>>>

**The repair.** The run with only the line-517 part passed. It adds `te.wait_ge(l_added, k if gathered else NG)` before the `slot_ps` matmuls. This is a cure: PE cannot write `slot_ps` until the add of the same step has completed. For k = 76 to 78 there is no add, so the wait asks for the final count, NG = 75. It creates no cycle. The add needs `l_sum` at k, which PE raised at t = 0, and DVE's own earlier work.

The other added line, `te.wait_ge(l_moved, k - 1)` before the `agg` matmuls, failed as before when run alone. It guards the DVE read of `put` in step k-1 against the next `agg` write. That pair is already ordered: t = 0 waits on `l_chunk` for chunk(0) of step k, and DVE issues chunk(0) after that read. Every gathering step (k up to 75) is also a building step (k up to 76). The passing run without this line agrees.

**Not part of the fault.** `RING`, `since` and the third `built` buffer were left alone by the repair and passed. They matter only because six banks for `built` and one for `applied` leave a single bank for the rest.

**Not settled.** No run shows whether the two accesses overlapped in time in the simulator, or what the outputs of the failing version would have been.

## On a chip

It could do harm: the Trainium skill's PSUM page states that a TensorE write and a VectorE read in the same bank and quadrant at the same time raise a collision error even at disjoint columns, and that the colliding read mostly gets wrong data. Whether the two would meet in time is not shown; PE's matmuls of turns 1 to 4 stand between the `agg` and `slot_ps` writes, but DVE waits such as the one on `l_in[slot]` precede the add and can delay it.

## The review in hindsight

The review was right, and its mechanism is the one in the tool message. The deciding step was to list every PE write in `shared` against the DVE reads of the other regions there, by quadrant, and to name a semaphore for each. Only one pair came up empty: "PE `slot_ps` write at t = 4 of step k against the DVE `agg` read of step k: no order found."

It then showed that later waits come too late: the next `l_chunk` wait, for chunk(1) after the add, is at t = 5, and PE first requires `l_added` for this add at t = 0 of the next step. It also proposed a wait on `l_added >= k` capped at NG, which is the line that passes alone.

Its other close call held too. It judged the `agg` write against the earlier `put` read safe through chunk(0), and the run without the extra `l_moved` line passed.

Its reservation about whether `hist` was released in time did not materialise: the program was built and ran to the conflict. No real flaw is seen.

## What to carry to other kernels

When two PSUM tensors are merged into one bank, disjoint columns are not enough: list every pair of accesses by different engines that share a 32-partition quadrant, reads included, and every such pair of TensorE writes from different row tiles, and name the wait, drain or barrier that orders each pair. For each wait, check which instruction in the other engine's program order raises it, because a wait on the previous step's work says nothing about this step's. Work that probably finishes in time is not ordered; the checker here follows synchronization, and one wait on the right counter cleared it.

<<<
>>>

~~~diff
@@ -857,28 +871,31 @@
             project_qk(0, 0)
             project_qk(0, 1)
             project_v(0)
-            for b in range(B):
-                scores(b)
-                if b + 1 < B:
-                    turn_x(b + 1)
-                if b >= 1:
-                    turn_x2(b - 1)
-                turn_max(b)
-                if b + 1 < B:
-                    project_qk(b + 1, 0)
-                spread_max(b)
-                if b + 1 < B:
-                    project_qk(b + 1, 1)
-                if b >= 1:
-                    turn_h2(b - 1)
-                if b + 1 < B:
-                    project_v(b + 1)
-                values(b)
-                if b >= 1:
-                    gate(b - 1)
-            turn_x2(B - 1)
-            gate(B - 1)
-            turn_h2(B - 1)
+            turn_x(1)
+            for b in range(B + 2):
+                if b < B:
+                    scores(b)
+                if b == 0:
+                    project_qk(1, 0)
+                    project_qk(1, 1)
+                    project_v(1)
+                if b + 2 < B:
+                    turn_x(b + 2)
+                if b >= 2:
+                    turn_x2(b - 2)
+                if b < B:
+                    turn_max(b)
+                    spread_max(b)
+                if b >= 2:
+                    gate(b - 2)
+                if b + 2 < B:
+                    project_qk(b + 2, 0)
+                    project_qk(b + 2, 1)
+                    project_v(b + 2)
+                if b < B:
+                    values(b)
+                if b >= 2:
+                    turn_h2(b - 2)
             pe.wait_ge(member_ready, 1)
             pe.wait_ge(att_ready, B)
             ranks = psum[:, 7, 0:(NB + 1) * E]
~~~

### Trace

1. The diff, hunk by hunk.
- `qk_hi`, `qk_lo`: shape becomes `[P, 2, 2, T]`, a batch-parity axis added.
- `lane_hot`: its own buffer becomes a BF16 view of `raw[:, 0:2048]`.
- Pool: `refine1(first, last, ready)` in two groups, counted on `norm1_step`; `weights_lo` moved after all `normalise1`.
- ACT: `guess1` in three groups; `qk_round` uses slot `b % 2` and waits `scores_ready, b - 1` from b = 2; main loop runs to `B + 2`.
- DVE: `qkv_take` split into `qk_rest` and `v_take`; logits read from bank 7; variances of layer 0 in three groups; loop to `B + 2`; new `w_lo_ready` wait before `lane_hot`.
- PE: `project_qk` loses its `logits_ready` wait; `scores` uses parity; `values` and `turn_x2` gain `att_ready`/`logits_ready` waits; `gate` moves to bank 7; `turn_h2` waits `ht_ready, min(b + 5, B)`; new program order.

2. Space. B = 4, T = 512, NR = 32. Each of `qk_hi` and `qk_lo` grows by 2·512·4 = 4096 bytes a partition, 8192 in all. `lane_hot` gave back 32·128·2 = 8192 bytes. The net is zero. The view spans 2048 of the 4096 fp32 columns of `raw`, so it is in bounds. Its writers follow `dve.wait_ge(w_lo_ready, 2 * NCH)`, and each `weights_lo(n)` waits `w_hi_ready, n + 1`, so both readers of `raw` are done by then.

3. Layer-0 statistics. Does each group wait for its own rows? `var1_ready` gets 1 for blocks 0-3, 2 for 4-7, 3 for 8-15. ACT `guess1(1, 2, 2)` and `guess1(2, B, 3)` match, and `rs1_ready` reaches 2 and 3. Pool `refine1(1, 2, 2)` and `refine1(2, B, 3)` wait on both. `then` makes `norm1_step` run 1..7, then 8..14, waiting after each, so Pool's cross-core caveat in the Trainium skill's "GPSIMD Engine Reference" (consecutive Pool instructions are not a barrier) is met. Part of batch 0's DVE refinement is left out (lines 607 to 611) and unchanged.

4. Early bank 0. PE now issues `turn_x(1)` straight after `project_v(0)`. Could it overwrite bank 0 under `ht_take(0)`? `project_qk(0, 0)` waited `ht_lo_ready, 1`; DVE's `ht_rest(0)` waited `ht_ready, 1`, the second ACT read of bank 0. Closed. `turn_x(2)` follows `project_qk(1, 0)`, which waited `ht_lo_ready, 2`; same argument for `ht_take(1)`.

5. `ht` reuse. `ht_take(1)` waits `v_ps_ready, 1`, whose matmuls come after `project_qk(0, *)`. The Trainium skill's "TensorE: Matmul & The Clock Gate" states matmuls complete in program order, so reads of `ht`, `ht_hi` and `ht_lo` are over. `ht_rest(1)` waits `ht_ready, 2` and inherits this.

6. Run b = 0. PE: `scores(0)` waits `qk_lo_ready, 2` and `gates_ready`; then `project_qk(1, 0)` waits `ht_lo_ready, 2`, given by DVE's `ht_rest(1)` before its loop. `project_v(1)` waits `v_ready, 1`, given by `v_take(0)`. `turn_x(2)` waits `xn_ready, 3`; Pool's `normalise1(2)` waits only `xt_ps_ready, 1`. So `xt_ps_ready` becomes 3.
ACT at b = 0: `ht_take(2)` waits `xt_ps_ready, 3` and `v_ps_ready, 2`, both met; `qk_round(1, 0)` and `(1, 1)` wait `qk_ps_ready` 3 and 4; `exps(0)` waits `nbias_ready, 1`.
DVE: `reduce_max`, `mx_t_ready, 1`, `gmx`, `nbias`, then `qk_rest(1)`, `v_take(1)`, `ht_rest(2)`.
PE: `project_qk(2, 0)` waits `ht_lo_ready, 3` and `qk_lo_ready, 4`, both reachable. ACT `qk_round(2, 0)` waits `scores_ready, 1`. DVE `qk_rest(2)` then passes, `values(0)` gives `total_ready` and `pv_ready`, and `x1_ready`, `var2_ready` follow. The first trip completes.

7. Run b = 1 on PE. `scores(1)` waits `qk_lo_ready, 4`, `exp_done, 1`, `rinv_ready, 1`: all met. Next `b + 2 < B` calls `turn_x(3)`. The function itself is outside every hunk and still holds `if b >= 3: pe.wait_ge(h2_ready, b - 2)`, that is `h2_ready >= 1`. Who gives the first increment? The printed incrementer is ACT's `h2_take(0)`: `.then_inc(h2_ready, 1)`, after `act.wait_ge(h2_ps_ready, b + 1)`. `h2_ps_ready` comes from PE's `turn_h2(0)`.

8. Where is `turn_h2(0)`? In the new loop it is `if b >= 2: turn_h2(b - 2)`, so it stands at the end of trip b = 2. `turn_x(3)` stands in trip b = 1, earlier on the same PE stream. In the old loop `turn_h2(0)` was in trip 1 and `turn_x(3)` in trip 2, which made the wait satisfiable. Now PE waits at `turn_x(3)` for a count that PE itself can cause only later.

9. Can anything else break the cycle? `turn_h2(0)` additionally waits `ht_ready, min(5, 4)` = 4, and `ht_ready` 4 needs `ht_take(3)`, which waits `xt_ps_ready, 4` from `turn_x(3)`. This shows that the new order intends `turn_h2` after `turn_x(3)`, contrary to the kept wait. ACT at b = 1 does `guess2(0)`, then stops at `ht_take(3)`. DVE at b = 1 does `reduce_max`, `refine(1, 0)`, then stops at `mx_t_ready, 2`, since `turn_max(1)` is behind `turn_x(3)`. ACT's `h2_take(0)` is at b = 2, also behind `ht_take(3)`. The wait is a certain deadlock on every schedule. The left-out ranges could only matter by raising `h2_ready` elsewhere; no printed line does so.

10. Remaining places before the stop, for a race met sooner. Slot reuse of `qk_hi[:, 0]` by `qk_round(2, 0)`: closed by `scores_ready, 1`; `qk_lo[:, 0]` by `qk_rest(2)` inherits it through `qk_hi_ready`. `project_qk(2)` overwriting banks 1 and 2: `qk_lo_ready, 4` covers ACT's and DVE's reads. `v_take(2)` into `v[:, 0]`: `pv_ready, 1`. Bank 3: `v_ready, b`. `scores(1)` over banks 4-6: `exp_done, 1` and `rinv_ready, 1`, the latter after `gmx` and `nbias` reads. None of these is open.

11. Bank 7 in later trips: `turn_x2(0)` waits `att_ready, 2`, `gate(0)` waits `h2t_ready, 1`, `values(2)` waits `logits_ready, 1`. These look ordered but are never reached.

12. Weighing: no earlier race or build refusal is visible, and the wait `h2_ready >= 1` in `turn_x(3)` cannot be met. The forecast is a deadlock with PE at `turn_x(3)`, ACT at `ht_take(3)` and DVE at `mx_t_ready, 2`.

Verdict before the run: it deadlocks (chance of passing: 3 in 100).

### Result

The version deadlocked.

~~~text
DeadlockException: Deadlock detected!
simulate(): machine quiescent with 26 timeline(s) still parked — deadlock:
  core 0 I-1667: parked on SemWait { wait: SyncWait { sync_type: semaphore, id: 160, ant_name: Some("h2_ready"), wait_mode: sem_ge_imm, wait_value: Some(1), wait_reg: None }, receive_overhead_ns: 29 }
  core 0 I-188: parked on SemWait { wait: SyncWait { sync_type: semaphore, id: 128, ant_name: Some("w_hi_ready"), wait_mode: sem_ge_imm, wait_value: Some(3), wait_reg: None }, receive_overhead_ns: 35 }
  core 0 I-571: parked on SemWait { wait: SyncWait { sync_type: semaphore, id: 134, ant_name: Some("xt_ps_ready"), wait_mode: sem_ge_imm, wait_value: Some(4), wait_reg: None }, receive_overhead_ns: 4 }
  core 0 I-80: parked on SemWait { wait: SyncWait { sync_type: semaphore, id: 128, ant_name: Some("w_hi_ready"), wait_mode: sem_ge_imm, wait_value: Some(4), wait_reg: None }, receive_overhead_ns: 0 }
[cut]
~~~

<<<

Among the records above, repeat exactly the line with "2; main loop", the line with "2. Space. B", and every line in between, and only those.

- ACT: `guess1` in three groups; `qk_round` uses slot `b % 2` and waits `scores_ready, b - 1` from b = 2; main loop runs to `B + 2`.
- DVE: `qkv_take` split into `qk_rest` and `v_take`; logits read from bank 7; variances of layer 0 in three groups; loop to `B + 2`; new `w_lo_ready` wait before `lane_hot`.
- PE: `project_qk` loses its `logits_ready` wait; `scores` uses parity; `values` and `turn_x2` gain `att_ready`/`logits_ready` waits; `gate` moves to bank 7; `turn_h2` waits `ht_ready, min(b + 5, B)`; new program order.

2. Space. B = 4, T = 512, NR = 32. Each of `qk_hi` and `qk_lo` grows by 2·512·4 = 4096 bytes a partition, 8192 in all. `lane_hot` gave back 32·128·2 = 8192 bytes. The net is zero. The view spans 2048 of the 4096 fp32 columns of `raw`, so it is in bounds. Its writers follow `dve.wait_ge(w_lo_ready, 2 * NCH)`, and each `weights_lo(n)` waits `w_hi_ready, n + 1`, so both readers of `raw` are done by then.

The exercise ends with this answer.